Youngblood hawke, p.21
Youngblood Hawke, page 21
"Well, if so, it's thanks to you, Georges."
Frieda said, "Is this the play about the little boy who commits murders?"
Carmian said bleakly, "Oh, you've read my play?"
"When Jock Maas was considering it. Terribly funny things in it, but I wonder whether death is a subject for comedy."
"The greatest, Frieda," Feydal said, hauling himself out of the armchair and proceeding to drink the second martini. He stood with his feet planted far apart, his belly bulging, the maroon pajamas drooping around his ankles. "But it must be treated with unerring taste. Le Malade Imaginaire, or that marvellous Mikado of Gilbert, a comic oratorio about death two hours long, and maybe the only indestructible stage piece in English after Shakespeare. And Falstaff. 'Who hath honor? He who died o' Wednesday.' And Chaplin, Chaplin was greatly funny only about death. On the verge of starvation eating a shoe, or walking down a Klondike trail with death close behind in the shape of a bear—" All at once Feydal put down the martini, imitated a waddling bear, and then impersonated Chaplin hurrying along. Hawke did not know how Feydal achieved it, but first he could see the bear, and then it seemed that the fat man melted into Chaplin, baggy pants, cane and all, and then became himself again. It was something he did with his eyes, mouth and hands. "Pierce now has two acts of a wildly funny play."

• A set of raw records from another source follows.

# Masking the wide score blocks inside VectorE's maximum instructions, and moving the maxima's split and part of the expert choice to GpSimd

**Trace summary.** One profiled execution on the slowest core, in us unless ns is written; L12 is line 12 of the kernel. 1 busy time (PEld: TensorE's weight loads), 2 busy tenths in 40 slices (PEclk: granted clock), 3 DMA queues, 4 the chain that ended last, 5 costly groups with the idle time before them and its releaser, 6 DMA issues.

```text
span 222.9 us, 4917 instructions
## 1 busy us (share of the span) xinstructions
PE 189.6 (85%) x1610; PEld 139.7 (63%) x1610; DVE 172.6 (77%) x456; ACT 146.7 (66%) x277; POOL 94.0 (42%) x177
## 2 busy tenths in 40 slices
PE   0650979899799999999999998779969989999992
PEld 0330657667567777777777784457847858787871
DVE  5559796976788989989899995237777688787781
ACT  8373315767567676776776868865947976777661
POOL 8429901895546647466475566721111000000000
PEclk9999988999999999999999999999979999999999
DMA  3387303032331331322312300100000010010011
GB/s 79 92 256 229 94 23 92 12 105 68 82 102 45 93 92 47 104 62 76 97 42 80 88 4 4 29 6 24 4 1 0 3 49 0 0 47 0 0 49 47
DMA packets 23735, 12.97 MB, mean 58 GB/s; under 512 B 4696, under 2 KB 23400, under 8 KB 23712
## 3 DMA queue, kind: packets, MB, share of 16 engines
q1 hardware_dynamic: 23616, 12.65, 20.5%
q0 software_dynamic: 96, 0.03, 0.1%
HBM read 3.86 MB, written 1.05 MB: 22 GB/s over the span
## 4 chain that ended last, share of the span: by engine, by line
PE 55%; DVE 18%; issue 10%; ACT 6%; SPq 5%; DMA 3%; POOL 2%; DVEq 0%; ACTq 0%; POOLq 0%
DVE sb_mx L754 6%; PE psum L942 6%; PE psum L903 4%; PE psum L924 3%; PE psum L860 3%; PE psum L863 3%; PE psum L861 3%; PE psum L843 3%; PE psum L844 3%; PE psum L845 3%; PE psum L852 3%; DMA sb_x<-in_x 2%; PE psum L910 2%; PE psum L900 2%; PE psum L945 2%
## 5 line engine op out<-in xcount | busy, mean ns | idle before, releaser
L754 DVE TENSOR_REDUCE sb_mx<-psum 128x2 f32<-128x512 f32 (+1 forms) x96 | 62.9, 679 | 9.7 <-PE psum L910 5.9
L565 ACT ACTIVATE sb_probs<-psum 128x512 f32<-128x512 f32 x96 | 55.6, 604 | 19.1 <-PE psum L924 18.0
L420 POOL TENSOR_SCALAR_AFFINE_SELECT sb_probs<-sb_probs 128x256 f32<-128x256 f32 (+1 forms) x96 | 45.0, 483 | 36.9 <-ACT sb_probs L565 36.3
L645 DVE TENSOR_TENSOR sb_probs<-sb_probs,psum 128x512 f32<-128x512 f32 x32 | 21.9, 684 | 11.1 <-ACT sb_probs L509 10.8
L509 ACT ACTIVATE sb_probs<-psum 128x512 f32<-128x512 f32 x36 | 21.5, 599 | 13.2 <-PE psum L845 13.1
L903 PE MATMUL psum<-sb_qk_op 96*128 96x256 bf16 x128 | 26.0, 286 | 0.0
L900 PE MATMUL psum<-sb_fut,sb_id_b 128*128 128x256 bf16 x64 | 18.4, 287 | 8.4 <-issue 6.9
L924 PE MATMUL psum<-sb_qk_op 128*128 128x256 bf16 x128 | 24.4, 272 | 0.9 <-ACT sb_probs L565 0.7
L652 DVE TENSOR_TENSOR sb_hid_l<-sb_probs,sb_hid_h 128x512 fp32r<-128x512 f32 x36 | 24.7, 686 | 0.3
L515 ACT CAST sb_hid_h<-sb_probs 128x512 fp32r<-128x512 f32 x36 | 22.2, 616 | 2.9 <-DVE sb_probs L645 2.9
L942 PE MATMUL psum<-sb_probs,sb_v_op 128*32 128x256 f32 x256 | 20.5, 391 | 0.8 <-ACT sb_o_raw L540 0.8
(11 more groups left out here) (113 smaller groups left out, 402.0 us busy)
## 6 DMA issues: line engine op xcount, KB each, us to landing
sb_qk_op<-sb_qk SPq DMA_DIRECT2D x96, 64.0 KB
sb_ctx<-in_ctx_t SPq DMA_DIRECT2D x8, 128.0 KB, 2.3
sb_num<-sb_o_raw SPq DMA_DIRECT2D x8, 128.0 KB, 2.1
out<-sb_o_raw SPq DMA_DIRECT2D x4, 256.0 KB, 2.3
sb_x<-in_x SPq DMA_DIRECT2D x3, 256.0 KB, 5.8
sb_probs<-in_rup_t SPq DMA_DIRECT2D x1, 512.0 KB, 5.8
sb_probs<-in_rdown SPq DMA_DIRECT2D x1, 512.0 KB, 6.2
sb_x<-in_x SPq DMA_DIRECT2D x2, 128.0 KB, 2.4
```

"I'll have three acts in a couple of weeks," Carmian said, with a spiteful glance at Hawke—and this was, Hawke realized, the first and only notice Pierce Carmian had taken of him—"providing I can find a place to work." The playwright hitched himself off into the bedroom, and the typewriter began clacking again.
Feydal said comfortably, lifting whole small fish out of the tureen of bouillabaisse into a plate, and pouring the rich brown soup over them, "Pierce is annoyed about the apartment. He's a spoiled child. I feel much better about letting you have it," he said to Hawke. "I gather you really need decent surroundings. Pierce has a perfectly good little flat in the village."
"This apartment?" Hawke blurted. "Me? It's impossible. I can't pay for it." He looked at Frieda in amazement. She only smiled.
"It's paid for, alas, I lease it by the year," Feydal said, greedily attacking the bouillabaisse, dripping soup on his pajamas. "You like the place, eh? High, quiet, airy even in July, I promise you."
Hawke surveyed the room, seeing it now as a place for himself to live. Before he had had only a vague impression of comfort and wealth. But now he became aware of paintings which must be costly originals—mostly moderns, a Seurat and a black-and-white sketch by Picasso, but there were old things, a gold-haloed stiff saint on gray wood, a circular painting of a Madonna and child, somehow not incongruous—and every piece of furniture was handsome, none of it was bland hotel fittings. The view of Central Park, newly green, and its flanking tall buildings, was wonderful. "I can't possibly accept such a favor. If I could sub-lease a place like this I'd give an arm to be able to afford it, but—"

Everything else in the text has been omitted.